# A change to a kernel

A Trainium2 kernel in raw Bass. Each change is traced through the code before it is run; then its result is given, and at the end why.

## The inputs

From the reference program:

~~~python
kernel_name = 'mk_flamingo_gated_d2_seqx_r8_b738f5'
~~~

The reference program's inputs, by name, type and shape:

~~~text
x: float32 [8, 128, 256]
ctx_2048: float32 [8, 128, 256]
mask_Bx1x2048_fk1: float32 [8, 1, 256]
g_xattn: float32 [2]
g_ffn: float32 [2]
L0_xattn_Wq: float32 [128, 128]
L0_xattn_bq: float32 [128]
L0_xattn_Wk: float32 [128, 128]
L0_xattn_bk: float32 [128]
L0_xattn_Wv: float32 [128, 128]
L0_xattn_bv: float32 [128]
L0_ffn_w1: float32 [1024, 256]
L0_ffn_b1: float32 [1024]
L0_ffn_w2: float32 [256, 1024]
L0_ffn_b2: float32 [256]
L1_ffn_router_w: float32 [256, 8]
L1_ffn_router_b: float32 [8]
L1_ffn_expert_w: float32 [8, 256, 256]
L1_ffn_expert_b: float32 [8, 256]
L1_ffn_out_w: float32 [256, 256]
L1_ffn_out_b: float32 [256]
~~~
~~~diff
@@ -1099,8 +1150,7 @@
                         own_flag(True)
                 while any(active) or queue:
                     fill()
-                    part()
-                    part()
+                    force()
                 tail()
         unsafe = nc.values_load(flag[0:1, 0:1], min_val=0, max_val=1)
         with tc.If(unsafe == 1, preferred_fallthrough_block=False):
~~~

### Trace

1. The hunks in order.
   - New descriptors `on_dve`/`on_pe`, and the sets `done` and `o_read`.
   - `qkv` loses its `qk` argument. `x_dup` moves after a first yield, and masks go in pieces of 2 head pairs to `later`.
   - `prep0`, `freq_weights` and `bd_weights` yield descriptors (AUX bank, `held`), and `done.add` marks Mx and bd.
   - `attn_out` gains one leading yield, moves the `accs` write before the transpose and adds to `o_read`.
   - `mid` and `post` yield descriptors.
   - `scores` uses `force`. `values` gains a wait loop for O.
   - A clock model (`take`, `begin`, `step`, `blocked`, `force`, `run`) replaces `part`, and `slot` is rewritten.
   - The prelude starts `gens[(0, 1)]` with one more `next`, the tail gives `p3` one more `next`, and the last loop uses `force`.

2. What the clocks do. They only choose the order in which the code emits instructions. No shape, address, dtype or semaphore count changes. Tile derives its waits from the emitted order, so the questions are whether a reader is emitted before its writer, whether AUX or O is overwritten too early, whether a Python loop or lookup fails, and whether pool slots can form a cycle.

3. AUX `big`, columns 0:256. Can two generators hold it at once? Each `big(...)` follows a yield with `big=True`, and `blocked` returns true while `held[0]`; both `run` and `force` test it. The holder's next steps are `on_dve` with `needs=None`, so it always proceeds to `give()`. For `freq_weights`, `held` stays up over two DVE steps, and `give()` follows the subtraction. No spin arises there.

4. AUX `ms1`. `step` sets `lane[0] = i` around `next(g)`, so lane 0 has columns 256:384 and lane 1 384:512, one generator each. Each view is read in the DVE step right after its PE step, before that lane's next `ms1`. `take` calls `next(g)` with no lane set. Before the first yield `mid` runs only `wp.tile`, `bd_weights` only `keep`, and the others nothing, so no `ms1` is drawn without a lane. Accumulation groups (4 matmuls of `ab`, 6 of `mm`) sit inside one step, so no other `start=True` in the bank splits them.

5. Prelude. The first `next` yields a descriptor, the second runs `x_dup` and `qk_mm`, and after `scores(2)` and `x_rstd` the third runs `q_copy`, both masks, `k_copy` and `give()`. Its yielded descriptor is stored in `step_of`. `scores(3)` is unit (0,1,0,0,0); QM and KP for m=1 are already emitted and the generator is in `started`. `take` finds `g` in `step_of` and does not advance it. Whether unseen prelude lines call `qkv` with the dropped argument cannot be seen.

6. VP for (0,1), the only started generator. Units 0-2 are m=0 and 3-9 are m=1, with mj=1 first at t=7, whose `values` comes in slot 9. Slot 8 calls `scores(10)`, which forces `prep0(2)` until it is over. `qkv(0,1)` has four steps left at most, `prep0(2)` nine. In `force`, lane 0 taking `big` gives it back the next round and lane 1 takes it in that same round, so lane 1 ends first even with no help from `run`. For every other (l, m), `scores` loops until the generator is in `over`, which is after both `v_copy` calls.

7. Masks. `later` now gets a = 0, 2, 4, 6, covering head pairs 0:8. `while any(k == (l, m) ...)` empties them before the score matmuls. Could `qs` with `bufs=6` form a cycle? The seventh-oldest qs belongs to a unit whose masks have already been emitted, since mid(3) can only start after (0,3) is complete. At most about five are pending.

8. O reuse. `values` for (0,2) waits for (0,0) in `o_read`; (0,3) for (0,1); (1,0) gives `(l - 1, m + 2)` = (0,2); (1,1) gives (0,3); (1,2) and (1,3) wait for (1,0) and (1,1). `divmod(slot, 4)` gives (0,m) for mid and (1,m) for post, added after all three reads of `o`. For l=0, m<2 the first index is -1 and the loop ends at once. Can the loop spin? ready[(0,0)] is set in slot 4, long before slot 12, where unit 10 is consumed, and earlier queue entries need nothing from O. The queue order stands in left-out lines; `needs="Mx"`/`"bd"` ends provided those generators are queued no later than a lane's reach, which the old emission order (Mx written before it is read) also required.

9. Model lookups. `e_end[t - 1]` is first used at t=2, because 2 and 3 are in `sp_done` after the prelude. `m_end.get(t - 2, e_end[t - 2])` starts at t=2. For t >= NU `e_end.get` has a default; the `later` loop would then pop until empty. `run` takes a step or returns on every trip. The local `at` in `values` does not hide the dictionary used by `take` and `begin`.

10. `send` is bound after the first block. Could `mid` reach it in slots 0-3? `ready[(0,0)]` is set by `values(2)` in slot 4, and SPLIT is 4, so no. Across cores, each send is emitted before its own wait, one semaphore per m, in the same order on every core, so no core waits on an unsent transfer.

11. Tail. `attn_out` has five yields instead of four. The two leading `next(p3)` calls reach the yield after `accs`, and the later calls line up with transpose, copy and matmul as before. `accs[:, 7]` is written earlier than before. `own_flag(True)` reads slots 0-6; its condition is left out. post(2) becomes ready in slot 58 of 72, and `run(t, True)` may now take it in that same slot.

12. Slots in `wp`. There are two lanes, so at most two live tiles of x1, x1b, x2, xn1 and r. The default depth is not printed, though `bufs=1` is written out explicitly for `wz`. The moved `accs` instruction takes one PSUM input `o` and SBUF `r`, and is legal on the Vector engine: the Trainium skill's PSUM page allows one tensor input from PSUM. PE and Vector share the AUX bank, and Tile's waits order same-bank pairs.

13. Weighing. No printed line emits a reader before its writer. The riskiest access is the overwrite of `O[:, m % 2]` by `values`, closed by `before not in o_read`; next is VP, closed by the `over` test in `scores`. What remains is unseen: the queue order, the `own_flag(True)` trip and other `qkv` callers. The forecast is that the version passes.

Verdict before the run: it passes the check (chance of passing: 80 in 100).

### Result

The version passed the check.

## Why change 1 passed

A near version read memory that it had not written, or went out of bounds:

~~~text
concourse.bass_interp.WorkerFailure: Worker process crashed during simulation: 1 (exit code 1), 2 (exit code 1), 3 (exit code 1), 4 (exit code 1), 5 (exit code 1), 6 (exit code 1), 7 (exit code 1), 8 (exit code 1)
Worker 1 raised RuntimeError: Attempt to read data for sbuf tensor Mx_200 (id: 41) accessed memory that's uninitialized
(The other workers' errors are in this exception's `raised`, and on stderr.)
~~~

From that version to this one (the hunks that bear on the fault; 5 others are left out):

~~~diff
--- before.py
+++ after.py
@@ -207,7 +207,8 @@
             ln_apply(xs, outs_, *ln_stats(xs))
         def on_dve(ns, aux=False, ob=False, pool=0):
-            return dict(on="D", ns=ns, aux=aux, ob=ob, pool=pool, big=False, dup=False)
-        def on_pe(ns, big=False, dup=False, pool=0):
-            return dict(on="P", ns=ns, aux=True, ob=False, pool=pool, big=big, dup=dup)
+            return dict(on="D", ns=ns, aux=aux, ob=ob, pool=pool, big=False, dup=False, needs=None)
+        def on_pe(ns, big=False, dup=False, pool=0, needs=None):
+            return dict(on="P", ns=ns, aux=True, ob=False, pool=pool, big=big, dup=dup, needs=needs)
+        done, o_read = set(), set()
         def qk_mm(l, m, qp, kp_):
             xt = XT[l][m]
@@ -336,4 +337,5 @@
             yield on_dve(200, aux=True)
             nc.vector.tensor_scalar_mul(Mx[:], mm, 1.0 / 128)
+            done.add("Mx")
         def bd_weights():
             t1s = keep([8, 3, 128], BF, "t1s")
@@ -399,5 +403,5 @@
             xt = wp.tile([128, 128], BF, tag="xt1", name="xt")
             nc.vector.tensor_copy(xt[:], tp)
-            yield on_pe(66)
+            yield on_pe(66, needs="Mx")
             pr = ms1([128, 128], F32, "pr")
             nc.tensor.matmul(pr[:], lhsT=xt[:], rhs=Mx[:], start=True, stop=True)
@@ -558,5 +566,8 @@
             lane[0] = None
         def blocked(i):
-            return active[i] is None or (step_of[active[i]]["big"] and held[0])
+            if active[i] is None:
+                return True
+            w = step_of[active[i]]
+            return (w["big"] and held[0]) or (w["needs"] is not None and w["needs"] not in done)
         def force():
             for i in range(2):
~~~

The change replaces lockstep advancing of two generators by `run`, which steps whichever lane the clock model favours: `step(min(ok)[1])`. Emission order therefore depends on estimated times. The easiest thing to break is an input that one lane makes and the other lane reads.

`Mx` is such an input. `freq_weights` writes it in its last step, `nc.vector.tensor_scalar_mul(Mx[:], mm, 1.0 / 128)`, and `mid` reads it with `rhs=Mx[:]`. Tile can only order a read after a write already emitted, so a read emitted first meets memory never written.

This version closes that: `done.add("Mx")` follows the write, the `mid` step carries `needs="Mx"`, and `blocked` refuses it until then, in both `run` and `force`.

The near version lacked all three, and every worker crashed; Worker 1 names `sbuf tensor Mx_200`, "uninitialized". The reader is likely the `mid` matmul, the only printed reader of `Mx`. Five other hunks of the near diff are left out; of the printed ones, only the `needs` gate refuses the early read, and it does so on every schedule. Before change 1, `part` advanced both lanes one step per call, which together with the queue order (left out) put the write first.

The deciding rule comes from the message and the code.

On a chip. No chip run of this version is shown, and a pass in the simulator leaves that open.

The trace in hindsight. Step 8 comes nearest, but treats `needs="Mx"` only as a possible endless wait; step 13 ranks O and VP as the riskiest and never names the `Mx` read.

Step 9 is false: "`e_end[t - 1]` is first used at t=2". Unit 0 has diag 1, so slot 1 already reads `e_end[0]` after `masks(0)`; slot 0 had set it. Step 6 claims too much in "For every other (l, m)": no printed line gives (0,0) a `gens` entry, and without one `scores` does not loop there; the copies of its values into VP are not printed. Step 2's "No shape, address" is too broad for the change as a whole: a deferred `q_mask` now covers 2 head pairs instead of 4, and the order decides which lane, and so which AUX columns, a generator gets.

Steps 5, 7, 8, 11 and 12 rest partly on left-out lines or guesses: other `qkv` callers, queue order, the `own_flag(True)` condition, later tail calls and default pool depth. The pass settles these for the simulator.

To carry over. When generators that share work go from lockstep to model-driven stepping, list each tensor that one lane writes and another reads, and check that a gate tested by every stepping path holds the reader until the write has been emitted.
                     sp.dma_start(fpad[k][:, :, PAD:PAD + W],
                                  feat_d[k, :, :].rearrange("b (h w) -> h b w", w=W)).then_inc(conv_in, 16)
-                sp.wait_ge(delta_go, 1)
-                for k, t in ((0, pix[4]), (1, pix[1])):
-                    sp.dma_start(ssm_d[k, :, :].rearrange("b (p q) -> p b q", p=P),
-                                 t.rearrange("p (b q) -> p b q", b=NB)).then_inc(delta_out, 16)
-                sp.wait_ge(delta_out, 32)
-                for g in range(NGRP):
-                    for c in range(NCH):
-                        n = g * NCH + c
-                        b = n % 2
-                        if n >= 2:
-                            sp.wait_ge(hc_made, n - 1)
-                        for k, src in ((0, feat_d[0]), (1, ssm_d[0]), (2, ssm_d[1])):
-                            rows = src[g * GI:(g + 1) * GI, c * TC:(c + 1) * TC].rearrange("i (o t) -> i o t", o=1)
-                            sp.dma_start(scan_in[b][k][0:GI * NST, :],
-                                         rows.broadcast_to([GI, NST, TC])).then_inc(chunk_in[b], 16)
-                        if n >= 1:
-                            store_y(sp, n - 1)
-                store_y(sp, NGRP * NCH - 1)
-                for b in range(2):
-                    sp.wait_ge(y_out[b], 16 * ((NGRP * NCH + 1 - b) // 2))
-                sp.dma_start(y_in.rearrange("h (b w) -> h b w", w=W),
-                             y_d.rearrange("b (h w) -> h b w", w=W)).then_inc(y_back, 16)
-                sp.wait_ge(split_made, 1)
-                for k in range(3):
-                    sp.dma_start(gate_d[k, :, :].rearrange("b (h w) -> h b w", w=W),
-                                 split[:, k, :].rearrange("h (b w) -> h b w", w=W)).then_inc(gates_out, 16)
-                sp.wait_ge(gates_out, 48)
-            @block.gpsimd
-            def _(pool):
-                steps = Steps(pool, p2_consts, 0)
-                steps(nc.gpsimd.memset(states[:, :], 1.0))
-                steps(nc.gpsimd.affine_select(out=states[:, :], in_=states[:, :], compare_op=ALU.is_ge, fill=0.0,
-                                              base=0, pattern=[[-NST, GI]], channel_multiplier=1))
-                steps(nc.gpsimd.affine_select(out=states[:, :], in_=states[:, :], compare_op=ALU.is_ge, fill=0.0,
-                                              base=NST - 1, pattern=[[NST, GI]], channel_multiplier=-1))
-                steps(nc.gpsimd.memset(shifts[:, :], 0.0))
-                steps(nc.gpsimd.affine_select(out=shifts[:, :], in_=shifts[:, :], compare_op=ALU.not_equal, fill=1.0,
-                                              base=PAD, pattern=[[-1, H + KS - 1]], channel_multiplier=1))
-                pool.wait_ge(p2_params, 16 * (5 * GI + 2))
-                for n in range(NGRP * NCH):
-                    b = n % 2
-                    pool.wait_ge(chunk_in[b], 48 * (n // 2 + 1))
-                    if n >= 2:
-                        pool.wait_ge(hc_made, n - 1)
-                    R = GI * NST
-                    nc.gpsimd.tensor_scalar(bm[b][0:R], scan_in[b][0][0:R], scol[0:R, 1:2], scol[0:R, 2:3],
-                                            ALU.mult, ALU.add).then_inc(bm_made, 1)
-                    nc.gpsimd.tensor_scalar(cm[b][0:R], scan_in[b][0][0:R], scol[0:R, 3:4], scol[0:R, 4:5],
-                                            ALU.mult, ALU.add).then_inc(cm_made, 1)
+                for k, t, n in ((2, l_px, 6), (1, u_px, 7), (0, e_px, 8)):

_____

*What is required*.
Your answer should consist of each line of the data above in which the word "emits" occurs.

*Result of the exercise*.
2. What the clocks do. They only choose the order in which the code emits instructions. No shape, address, dtype or semaphore count changes. Tile derives its waits from the emitted order, so the questions are whether a reader is emitted before its writer, whether AUX or O is overwritten too early, whether a Python loop or lookup fails, and whether pool slots can form a cycle.
13. Weighing. No printed line emits a reader before its writer. The riskiest access is the overwrite of `O[:, m % 2]` by `values`, closed by `before not in o_read`; next is VP, closed by the `over` test in `scores`. What remains is unseen: the queue order, the `own_flag(True)` trip and other `qkv` callers. The forecast is that the version passes.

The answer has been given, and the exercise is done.